Tokyo is pushing for an increased number of zero-emission buildings to combat the 70% of total CO2 emissions currently produced by buildings across the city.

Since 2010, TMG has been running the world’s first urban cap-and-trade program which covers office buildings in the commercial sector in addition to factories and other facilities in the industrial sector. This is a mandatory program to reduce the total amount of GHG emissions by large businesses in the city. Facilities under this program are required to achieve their reduction targets by procuring emission reductions from their own reduction measures and from the measures implemented by other facilities through emissions trading.

In fiscal 2019, emissions from large business sites in Tokyo were significantly reduced by 27% from the base-year emissions*.

*The base-year emissions are the average emissions for any three consecutive fiscal years from FY2002 to FY2007 selected by the facility. Emission factors for electricity, etc. are calculated based on the values of the second compliance period.

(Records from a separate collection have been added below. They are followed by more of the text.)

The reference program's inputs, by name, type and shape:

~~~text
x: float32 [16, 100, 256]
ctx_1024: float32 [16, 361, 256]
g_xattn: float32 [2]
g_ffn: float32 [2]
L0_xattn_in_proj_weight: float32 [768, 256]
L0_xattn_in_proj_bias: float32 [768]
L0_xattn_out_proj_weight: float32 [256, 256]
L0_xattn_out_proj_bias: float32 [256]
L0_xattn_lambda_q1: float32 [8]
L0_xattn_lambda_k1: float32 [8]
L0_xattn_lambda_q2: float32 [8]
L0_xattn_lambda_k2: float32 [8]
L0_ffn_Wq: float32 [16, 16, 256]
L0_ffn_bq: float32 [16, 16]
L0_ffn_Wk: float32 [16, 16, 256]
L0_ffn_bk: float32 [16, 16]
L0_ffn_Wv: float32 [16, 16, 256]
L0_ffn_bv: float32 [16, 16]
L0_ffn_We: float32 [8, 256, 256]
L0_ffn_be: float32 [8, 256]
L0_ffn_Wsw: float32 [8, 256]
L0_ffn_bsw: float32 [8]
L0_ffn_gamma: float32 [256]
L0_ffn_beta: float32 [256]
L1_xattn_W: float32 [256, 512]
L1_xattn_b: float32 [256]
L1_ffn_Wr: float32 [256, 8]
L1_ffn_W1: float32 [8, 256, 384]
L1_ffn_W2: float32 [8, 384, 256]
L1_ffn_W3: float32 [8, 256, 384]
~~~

Tokyo’s sustainable recovery is not only about the environment. Tokyo will tackle all areas of society, including education, workforce development, community development, urban development, arts, culture and sports, and the promotion of regional revitalization.

A Safer Future Awaits

Tokyo Governor Koike Yuriko said, “We will realize “sustainable recovery” in all policy areas, including the development of the many legacies we have refined in preparation for the Tokyo 2020 Games, and create a strong, sustainable city that can be chosen by the world.”

This summer, TMG will host Re StaRT, an international conference discussing “Sustainable Recovery” and is calling for international cooperation. Tokyo will work with other cities around the world with the aim of global development and to share technology and innovations. The road to recovery will be long, but at its end awaits a better, safer, and more sustainable future for the world.